(Data for this exercise begins)

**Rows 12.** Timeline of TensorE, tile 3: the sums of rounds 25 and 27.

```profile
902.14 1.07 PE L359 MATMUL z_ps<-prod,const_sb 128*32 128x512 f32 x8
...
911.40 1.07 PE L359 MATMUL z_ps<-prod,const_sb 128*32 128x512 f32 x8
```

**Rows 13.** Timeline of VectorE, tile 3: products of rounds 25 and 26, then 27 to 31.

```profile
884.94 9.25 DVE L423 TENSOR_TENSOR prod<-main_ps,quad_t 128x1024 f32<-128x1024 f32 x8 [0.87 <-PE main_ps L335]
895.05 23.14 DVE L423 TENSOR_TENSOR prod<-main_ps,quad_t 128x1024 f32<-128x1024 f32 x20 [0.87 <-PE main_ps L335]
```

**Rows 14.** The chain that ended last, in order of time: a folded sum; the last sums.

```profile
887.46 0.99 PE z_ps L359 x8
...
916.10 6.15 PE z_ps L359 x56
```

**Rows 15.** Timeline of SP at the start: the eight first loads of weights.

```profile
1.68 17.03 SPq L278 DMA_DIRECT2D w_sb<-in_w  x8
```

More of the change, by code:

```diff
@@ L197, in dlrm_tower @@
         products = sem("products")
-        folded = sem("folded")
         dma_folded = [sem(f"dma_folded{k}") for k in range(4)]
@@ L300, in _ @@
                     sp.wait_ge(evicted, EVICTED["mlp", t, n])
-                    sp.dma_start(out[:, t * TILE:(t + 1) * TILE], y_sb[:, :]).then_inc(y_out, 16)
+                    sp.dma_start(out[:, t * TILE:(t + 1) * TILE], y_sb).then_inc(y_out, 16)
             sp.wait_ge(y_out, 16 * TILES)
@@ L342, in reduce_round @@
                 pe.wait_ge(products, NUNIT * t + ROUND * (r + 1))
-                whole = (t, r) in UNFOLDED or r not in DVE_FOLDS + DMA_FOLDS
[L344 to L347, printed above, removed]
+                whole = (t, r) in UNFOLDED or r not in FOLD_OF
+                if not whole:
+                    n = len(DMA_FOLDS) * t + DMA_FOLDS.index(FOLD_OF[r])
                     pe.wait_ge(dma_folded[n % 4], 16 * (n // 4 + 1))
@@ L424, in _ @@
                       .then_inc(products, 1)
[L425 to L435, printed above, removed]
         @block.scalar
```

(Data for this exercise ends)

Task instructions –
A verbatim reproduction of all the records above is the expected answer.

Solution –
**Rows 12.** Timeline of TensorE, tile 3: the sums of rounds 25 and 27.

```profile
902.14 1.07 PE L359 MATMUL z_ps<-prod,const_sb 128*32 128x512 f32 x8
...
911.40 1.07 PE L359 MATMUL z_ps<-prod,const_sb 128*32 128x512 f32 x8
```

**Rows 13.** Timeline of VectorE, tile 3: products of rounds 25 and 26, then 27 to 31.

```profile
884.94 9.25 DVE L423 TENSOR_TENSOR prod<-main_ps,quad_t 128x1024 f32<-128x1024 f32 x8 [0.87 <-PE main_ps L335]
895.05 23.14 DVE L423 TENSOR_TENSOR prod<-main_ps,quad_t 128x1024 f32<-128x1024 f32 x20 [0.87 <-PE main_ps L335]
```

**Rows 14.** The chain that ended last, in order of time: a folded sum; the last sums.

```profile
887.46 0.99 PE z_ps L359 x8
...
916.10 6.15 PE z_ps L359 x56
```

**Rows 15.** Timeline of SP at the start: the eight first loads of weights.

```profile
1.68 17.03 SPq L278 DMA_DIRECT2D w_sb<-in_w  x8
```

More of the change, by code:

```diff
@@ L197, in dlrm_tower @@
         products = sem("products")
-        folded = sem("folded")
         dma_folded = [sem(f"dma_folded{k}") for k in range(4)]
@@ L300, in _ @@
                     sp.wait_ge(evicted, EVICTED["mlp", t, n])
-                    sp.dma_start(out[:, t * TILE:(t + 1) * TILE], y_sb[:, :]).then_inc(y_out, 16)
+                    sp.dma_start(out[:, t * TILE:(t + 1) * TILE], y_sb).then_inc(y_out, 16)
             sp.wait_ge(y_out, 16 * TILES)
@@ L342, in reduce_round @@
                 pe.wait_ge(products, NUNIT * t + ROUND * (r + 1))
-                whole = (t, r) in UNFOLDED or r not in DVE_FOLDS + DMA_FOLDS
[L344 to L347, printed above, removed]
+                whole = (t, r) in UNFOLDED or r not in FOLD_OF
+                if not whole:
+                    n = len(DMA_FOLDS) * t + DMA_FOLDS.index(FOLD_OF[r])
                     pe.wait_ge(dma_folded[n % 4], 16 * (n // 4 + 1))
@@ L424, in _ @@
                       .then_inc(products, 1)
[L425 to L435, printed above, removed]
         @block.scalar
```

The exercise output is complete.